O afastamento da Eco Green começou em setembro do ano passado, quando desvinculou parte de suas ações do acordo de acionistas e perdeu o direito de indicar integrantes para o conselho de administração. Na época, a iniciativa já era resultado do desconforto que a Brasil Ecodiesel vive desde sua abertura de capital, quando levantou-se a suspeita de que o sócio oculto por trás da companhia sediada em paraíso fiscal poderia ser o empresário Daniel Birmann, dono do grupo Arbi e sócio de Silveira no início do empreitada.
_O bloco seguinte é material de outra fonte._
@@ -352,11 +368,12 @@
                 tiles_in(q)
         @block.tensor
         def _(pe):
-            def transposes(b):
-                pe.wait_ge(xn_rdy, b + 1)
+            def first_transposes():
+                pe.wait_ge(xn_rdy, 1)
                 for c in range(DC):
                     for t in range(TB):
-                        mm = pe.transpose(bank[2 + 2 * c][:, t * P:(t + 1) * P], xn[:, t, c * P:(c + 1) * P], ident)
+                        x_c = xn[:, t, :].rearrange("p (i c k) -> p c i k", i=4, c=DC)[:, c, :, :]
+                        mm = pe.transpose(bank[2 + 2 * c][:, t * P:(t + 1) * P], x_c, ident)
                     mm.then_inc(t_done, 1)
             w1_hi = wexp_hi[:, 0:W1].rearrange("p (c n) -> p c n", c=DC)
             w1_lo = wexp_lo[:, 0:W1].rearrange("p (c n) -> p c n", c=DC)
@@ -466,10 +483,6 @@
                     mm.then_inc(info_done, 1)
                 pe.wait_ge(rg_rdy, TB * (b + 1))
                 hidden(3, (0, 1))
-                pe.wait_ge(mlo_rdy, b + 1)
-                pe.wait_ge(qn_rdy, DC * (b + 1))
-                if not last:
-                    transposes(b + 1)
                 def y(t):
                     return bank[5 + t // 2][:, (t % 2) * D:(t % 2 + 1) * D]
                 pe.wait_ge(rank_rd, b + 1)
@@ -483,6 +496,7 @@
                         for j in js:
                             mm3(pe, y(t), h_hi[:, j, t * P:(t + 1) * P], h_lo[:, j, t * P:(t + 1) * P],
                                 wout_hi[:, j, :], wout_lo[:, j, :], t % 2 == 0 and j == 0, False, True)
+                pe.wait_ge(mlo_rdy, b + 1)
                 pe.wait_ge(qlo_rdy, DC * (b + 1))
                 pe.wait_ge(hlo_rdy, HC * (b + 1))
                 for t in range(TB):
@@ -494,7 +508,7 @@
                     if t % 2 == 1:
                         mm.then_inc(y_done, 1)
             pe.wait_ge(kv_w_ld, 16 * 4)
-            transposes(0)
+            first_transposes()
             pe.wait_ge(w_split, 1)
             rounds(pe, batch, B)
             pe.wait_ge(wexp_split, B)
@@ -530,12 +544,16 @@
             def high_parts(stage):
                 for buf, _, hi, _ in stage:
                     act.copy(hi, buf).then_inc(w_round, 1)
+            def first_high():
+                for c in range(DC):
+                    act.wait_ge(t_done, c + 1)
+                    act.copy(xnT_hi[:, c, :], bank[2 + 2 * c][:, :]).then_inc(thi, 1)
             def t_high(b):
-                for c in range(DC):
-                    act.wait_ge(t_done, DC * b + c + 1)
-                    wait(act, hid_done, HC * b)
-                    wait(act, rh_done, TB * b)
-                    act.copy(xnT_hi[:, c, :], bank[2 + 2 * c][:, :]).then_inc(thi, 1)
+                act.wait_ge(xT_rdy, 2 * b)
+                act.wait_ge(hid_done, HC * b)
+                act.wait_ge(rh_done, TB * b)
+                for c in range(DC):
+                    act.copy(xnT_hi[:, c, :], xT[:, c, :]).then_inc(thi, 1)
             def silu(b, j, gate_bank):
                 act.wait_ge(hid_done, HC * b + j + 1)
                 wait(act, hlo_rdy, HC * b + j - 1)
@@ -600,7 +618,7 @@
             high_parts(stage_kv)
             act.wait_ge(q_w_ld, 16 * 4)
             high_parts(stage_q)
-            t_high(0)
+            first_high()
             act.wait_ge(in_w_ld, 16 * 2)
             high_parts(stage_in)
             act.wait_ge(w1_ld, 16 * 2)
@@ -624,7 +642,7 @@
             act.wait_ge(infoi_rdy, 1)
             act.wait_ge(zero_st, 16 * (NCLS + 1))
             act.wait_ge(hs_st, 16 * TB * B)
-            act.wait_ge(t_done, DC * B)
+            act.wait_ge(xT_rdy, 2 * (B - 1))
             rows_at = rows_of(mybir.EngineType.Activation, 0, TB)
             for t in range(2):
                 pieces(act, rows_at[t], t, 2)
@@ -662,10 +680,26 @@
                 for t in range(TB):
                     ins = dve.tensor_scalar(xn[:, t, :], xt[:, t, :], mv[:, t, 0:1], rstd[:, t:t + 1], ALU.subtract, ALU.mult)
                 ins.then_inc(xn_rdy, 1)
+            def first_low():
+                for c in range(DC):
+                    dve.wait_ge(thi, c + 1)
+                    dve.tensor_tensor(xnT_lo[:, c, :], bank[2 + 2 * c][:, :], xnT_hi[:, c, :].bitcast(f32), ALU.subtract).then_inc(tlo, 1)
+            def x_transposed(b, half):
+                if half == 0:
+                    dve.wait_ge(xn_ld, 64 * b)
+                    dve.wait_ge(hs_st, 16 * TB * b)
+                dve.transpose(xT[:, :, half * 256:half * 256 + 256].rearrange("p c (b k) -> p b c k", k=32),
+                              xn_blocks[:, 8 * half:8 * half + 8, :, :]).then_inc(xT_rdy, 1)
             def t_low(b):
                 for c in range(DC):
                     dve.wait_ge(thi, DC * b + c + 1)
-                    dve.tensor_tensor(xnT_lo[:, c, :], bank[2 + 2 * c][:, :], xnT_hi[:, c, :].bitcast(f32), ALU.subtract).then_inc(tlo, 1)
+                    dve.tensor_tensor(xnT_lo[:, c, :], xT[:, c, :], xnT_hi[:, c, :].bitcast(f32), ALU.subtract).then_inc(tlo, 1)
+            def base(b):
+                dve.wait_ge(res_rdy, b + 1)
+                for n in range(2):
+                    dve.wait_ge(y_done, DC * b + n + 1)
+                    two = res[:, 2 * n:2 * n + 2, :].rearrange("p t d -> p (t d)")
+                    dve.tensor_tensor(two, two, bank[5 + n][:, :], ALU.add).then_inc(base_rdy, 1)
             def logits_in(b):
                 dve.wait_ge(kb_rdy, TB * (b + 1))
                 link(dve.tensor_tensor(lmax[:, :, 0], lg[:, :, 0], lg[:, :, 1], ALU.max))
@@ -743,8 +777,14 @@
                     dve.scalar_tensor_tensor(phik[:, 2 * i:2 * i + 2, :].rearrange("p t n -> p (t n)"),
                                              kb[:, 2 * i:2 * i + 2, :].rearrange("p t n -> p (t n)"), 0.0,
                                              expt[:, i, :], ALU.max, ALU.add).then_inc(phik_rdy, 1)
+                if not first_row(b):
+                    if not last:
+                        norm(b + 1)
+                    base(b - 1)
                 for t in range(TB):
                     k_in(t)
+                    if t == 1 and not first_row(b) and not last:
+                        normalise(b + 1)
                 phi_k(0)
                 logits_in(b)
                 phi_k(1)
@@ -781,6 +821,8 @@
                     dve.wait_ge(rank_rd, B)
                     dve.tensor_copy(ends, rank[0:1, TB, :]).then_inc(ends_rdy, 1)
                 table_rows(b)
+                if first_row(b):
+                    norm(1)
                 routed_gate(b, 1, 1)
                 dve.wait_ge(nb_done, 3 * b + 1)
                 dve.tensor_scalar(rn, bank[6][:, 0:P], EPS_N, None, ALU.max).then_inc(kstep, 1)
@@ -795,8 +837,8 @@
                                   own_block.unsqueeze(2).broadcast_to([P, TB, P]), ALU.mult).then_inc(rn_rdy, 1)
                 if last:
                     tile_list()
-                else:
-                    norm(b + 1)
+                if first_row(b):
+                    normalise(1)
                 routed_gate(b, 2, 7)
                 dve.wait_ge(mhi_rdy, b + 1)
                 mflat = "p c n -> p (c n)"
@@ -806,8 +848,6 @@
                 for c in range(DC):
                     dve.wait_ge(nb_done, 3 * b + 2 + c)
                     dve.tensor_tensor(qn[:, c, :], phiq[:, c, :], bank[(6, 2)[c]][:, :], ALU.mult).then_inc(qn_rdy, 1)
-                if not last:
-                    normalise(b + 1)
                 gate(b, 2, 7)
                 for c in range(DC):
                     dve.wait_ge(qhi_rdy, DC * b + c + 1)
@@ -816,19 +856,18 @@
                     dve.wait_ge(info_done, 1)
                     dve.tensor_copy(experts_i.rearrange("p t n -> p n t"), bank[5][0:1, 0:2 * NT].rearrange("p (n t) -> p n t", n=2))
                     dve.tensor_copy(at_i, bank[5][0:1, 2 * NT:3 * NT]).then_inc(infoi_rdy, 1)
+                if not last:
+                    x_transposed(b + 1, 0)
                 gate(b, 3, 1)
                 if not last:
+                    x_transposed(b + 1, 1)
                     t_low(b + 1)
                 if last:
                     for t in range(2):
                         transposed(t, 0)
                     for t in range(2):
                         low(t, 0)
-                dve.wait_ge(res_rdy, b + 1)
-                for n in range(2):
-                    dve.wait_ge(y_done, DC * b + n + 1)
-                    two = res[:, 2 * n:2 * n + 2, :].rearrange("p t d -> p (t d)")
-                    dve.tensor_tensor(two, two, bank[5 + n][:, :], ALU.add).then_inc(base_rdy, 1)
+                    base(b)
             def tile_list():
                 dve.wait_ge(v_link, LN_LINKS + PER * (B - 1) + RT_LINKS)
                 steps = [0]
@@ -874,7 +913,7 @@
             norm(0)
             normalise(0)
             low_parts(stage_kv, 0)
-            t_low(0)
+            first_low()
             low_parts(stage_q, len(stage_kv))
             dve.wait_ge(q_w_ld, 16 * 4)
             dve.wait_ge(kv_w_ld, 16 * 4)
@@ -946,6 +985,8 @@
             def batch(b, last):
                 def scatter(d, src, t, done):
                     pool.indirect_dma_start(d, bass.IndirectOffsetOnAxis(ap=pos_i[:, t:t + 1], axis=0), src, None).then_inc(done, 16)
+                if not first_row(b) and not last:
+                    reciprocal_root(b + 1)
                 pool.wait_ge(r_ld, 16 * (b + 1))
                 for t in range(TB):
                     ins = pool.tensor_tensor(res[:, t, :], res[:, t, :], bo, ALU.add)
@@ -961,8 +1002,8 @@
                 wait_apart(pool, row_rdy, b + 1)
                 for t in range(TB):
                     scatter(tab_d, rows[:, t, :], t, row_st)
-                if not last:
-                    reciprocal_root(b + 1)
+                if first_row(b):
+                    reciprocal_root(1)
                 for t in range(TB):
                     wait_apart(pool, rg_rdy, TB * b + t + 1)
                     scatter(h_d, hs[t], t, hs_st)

A existência de um acionista oculto - o maior na época da abertura de capital - prejudicou a operação na Bovespa, em novembro de 2006. O tema era ainda mais delicado porque Birmann foi inabilitado em processo administrativo da Comissão de Valores Mobiliários (CVM) para exercer cargos em companhias abertas (cabe recurso). Na época, as incertezas reduziram em cerca de 50% o volume que poderia ter sido levantado pela empresa, que ficou com R$ 379 milhões. Além disso, nenhum dos sócios pôde vender seus papéis na oferta de estréia.

Silveira contou que, desde a polêmica que envolveu a estréia na Bovespa, a relação entre os acionistas ficou "estressada". Segundo ele, o processo de negociação foi desgastante. Ele explicou que essa transação era esperada após o afastamento da Eco Green e as conversas começaram naquela época.

Ele ressaltou que a existência de um sócio desconhecido estava prejudicando a obtenção de recursos pela empresa especialmente junto a investidores e instituições internacionais. Com a iniciativa, espera-se melhorar a estrutura de capital do negócio. Silveira disse não saber se a Eco Green pertence a Birmann, a despeito de ainda ser sócio do empresário em outro empreendimento, na área de termo-eletricidade - empresa que inclusive mantém contratos significativos com a própria Brasil Ecodiesel. Além disso, ainda há um mútuo (empréstimo entre companhias) de US$ 8,3 milhões com a Eco Green, que vence no início de junho.

A assessoria de imprensa de Birmann informa que não comenta o tema, argumentando que o empresário teria saído da Brasil Ecodiesel antes mesmo da abertura de capital. O caso da empresa foi emblemático para o mercado e contribuiu para que a CVM a emitisse regra na tentativa de ampliar informações sobre sócios ocultos.